WORKING DATA
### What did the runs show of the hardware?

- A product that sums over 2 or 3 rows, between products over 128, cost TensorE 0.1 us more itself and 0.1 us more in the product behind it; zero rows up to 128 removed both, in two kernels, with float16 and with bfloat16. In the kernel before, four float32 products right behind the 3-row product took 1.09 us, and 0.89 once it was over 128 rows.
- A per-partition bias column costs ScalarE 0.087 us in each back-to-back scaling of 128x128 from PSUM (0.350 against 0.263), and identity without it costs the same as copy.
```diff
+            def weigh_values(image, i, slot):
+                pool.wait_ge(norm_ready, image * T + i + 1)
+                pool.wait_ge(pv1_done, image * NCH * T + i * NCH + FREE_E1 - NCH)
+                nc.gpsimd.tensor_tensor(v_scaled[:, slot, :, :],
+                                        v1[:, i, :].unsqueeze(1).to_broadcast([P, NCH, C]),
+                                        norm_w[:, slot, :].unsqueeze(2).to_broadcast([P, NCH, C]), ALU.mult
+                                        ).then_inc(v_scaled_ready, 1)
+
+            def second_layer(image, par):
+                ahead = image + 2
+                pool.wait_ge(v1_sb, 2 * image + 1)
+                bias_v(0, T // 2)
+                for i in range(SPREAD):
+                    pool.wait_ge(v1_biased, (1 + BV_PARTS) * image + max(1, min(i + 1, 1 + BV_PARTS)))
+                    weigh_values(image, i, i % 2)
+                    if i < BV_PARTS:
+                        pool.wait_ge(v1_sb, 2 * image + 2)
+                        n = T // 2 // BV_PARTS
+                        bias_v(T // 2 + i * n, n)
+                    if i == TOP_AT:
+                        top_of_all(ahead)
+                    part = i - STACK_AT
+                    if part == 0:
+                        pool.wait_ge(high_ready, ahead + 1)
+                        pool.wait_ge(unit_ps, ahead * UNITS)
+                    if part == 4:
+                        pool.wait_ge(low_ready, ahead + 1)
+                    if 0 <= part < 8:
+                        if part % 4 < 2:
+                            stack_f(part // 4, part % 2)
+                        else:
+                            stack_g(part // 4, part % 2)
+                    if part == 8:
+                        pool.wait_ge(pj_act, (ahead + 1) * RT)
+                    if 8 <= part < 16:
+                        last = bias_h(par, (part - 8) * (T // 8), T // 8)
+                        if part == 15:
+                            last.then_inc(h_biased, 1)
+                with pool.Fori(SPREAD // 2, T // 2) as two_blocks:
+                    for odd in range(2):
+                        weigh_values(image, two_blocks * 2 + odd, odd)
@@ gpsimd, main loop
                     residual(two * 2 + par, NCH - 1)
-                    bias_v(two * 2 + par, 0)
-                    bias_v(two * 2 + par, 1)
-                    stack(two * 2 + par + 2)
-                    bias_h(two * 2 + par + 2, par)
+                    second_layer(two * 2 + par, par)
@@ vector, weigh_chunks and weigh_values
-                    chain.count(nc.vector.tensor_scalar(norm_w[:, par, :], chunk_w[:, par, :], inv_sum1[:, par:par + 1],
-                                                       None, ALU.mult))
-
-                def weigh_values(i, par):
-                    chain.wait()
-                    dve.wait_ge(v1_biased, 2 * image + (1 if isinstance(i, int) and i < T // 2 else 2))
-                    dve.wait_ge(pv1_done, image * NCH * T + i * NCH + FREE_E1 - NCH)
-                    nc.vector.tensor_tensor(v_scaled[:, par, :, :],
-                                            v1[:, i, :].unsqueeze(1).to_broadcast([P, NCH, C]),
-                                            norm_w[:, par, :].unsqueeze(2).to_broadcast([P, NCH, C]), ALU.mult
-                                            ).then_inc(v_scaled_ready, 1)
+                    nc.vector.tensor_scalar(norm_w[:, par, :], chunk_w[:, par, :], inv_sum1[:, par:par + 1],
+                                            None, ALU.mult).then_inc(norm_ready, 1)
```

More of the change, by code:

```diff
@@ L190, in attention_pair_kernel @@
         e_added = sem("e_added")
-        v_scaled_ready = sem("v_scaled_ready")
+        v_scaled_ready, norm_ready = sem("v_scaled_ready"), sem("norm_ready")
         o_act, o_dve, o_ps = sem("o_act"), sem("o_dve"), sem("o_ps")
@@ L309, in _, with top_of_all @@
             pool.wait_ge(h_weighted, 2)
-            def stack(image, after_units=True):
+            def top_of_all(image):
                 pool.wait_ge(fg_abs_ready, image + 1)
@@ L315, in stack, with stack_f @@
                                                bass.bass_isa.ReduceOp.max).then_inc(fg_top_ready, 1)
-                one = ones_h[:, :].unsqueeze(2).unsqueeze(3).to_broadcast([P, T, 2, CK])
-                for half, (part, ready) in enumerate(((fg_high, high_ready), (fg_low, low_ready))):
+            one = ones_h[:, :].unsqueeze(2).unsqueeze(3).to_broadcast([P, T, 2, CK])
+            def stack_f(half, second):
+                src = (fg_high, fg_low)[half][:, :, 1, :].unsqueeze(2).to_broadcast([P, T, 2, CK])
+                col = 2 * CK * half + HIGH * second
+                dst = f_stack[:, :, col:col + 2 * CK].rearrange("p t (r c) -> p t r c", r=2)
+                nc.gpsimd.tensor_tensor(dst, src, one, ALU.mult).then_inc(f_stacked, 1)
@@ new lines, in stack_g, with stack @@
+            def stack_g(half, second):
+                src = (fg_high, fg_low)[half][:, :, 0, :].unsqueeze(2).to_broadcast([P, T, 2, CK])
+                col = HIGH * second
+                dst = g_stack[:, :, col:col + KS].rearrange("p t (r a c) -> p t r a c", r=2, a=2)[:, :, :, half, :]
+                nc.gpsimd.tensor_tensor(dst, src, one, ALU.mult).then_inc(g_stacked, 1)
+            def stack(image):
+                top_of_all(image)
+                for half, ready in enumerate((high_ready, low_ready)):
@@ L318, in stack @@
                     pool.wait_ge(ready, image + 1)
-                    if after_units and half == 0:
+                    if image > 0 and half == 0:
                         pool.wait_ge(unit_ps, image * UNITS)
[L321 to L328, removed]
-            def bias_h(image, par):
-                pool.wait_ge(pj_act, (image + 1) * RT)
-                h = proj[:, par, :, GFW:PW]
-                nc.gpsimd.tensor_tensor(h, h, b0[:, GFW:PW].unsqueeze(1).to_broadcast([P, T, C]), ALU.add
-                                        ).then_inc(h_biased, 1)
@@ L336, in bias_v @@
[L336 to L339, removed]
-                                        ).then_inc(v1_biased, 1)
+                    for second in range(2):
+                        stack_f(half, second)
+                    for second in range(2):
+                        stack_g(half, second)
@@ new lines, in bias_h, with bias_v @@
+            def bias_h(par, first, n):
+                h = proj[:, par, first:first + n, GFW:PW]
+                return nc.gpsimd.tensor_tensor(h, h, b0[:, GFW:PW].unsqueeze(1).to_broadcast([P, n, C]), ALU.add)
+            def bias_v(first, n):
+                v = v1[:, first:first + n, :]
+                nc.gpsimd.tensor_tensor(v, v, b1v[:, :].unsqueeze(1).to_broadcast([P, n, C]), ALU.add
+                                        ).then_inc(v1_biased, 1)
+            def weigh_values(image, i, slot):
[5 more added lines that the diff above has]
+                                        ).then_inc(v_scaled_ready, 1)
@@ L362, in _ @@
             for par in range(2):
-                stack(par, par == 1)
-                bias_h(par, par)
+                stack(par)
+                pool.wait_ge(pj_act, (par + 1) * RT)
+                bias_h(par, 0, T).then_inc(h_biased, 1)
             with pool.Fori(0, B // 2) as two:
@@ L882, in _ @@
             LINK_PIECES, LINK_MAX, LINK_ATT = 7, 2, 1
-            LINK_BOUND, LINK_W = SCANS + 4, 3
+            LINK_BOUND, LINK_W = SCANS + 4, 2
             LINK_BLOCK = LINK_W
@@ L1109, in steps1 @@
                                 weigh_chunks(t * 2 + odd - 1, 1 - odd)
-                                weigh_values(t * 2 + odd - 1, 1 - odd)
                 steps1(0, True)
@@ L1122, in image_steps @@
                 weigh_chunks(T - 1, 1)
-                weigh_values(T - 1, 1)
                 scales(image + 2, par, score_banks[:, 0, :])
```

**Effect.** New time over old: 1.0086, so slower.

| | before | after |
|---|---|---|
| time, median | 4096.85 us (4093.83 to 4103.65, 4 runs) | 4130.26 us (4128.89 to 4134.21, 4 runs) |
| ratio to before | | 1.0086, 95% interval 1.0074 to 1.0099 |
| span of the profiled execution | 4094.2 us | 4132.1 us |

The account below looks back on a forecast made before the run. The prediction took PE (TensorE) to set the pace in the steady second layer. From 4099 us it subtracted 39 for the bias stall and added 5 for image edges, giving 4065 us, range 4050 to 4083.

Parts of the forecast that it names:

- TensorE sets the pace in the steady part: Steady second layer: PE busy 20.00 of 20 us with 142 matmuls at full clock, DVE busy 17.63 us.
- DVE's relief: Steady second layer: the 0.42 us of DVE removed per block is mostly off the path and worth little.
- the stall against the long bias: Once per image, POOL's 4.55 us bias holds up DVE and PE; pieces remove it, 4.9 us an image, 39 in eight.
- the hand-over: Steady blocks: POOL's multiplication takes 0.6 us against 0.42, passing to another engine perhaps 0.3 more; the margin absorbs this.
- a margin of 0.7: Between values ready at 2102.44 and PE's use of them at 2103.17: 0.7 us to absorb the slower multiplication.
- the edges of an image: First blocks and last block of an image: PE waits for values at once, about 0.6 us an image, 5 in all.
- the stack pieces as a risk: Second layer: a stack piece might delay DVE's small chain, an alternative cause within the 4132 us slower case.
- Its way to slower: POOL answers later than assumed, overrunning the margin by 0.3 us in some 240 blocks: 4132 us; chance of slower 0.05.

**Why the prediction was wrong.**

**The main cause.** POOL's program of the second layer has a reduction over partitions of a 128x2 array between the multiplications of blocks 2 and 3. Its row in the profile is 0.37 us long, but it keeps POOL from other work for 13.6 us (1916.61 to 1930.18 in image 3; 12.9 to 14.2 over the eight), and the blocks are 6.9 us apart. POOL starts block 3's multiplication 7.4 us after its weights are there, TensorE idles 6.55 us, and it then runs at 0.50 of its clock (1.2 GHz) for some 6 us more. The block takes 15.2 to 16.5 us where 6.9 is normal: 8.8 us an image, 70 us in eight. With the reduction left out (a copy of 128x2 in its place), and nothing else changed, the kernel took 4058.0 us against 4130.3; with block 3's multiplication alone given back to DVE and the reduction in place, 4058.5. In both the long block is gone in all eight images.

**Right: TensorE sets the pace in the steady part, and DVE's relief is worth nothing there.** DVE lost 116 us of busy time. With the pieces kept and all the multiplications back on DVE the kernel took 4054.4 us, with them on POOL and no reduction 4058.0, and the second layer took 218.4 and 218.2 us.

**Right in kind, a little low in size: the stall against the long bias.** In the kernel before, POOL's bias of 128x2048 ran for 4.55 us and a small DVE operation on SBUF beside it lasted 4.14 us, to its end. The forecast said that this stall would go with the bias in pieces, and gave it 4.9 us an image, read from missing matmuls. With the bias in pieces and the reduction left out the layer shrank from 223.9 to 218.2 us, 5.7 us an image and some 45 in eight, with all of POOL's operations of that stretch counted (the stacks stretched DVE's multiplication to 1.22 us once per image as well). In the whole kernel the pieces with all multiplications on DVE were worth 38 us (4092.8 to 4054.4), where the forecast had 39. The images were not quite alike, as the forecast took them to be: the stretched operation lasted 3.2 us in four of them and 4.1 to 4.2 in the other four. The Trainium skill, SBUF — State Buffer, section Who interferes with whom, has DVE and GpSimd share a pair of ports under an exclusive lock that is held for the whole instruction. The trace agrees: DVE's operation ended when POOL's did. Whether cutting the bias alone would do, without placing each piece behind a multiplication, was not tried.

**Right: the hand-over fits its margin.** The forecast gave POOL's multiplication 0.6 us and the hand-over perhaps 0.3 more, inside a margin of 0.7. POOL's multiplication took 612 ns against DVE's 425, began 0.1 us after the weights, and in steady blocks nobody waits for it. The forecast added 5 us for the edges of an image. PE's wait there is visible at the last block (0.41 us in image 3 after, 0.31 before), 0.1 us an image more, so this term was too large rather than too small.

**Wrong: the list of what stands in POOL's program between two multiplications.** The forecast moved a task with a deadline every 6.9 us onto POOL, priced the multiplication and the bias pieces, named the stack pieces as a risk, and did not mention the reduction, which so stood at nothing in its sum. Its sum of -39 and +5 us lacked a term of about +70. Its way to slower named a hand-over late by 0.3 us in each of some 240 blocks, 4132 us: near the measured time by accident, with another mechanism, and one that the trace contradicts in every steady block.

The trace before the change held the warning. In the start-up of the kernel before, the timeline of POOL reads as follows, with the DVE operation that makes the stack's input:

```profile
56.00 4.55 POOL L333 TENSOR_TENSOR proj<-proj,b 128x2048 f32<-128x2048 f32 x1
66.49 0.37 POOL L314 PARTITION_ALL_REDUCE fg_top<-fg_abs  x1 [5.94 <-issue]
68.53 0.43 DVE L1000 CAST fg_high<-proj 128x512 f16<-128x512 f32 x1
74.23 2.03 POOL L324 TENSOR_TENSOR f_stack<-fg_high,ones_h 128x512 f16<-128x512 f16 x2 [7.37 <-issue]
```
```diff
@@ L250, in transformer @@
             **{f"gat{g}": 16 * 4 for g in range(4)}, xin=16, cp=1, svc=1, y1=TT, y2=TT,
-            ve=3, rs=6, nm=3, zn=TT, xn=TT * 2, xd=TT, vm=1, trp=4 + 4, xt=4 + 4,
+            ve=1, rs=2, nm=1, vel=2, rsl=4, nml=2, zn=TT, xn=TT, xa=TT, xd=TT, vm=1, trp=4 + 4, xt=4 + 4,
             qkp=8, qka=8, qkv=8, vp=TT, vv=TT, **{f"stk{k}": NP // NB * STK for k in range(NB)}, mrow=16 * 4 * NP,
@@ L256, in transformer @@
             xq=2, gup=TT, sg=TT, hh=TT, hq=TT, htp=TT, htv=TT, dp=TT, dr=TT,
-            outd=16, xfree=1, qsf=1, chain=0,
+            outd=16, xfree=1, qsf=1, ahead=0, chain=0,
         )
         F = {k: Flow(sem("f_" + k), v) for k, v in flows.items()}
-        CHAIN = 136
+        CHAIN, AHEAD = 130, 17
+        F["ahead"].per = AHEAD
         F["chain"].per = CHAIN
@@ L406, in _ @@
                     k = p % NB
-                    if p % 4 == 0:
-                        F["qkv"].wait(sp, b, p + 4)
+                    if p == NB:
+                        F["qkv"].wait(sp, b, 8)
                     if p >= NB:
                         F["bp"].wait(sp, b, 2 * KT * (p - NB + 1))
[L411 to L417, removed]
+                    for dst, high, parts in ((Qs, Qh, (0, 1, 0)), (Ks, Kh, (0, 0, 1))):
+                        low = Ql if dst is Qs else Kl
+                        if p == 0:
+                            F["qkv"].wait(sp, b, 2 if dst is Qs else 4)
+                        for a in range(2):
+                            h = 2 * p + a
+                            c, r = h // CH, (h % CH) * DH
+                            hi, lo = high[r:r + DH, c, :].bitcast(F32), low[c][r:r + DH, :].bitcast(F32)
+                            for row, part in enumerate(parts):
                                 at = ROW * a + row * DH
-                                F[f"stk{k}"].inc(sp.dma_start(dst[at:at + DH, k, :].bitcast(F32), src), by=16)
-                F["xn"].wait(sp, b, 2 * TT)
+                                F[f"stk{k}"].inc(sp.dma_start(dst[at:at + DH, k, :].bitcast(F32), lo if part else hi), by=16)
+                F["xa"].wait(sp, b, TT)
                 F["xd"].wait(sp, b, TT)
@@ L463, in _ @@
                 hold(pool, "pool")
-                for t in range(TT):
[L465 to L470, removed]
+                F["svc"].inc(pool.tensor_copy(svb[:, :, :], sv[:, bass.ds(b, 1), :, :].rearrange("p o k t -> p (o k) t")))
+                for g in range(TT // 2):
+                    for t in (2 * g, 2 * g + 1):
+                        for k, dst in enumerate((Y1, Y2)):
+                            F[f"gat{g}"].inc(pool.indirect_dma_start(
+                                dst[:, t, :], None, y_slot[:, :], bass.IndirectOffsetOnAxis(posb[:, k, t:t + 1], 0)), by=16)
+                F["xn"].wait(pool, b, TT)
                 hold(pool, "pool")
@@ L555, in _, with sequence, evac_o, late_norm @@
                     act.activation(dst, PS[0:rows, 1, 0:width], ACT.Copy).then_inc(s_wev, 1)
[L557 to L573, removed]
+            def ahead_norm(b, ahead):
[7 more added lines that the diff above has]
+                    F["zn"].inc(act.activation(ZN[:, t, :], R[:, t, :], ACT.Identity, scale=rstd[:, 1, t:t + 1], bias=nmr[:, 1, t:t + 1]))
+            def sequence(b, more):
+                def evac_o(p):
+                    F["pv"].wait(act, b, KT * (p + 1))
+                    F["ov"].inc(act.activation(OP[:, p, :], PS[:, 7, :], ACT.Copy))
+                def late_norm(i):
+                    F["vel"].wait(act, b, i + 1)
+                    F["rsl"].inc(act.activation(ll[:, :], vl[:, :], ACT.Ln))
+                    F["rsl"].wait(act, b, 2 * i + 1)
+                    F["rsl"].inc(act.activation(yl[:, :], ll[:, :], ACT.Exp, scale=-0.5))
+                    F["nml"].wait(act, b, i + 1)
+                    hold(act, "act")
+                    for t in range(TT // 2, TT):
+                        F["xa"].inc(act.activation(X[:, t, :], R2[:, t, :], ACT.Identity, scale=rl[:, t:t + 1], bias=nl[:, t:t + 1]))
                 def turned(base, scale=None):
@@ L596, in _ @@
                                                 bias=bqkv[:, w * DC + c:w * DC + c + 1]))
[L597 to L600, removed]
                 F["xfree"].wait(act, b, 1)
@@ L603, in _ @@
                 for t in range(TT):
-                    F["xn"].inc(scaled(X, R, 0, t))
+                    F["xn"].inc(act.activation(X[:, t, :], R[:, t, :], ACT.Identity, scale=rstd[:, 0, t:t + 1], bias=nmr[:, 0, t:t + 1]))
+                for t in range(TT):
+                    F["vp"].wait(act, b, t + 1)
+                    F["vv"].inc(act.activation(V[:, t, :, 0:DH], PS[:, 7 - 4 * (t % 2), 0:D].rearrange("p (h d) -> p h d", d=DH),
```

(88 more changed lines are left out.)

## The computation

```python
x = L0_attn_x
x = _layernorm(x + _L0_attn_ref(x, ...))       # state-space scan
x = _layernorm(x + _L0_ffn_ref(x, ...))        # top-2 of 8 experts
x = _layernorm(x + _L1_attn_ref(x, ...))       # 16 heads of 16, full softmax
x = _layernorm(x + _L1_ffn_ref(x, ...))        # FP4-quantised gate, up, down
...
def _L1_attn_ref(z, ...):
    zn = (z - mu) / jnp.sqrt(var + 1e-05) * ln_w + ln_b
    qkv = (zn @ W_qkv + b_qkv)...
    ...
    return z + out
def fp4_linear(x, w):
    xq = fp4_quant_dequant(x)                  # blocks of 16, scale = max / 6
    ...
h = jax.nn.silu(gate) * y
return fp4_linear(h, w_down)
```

HOW TO COMPLETE THIS TASK
Extract all lines of the records above that include "half".

RESULT OF THIS EXERCISE
-                for half, (part, ready) in enumerate(((fg_high, high_ready), (fg_low, low_ready))):
+            def stack_f(half, second):
+                src = (fg_high, fg_low)[half][:, :, 1, :].unsqueeze(2).to_broadcast([P, T, 2, CK])
+                col = 2 * CK * half + HIGH * second
+            def stack_g(half, second):
+                src = (fg_high, fg_low)[half][:, :, 0, :].unsqueeze(2).to_broadcast([P, T, 2, CK])
+                dst = g_stack[:, :, col:col + KS].rearrange("p t (r a c) -> p t r a c", r=2, a=2)[:, :, :, half, :]
+                for half, ready in enumerate((high_ready, low_ready)):
-                    if after_units and half == 0:
+                    if image > 0 and half == 0:
+                        stack_f(half, second)
+                        stack_g(half, second)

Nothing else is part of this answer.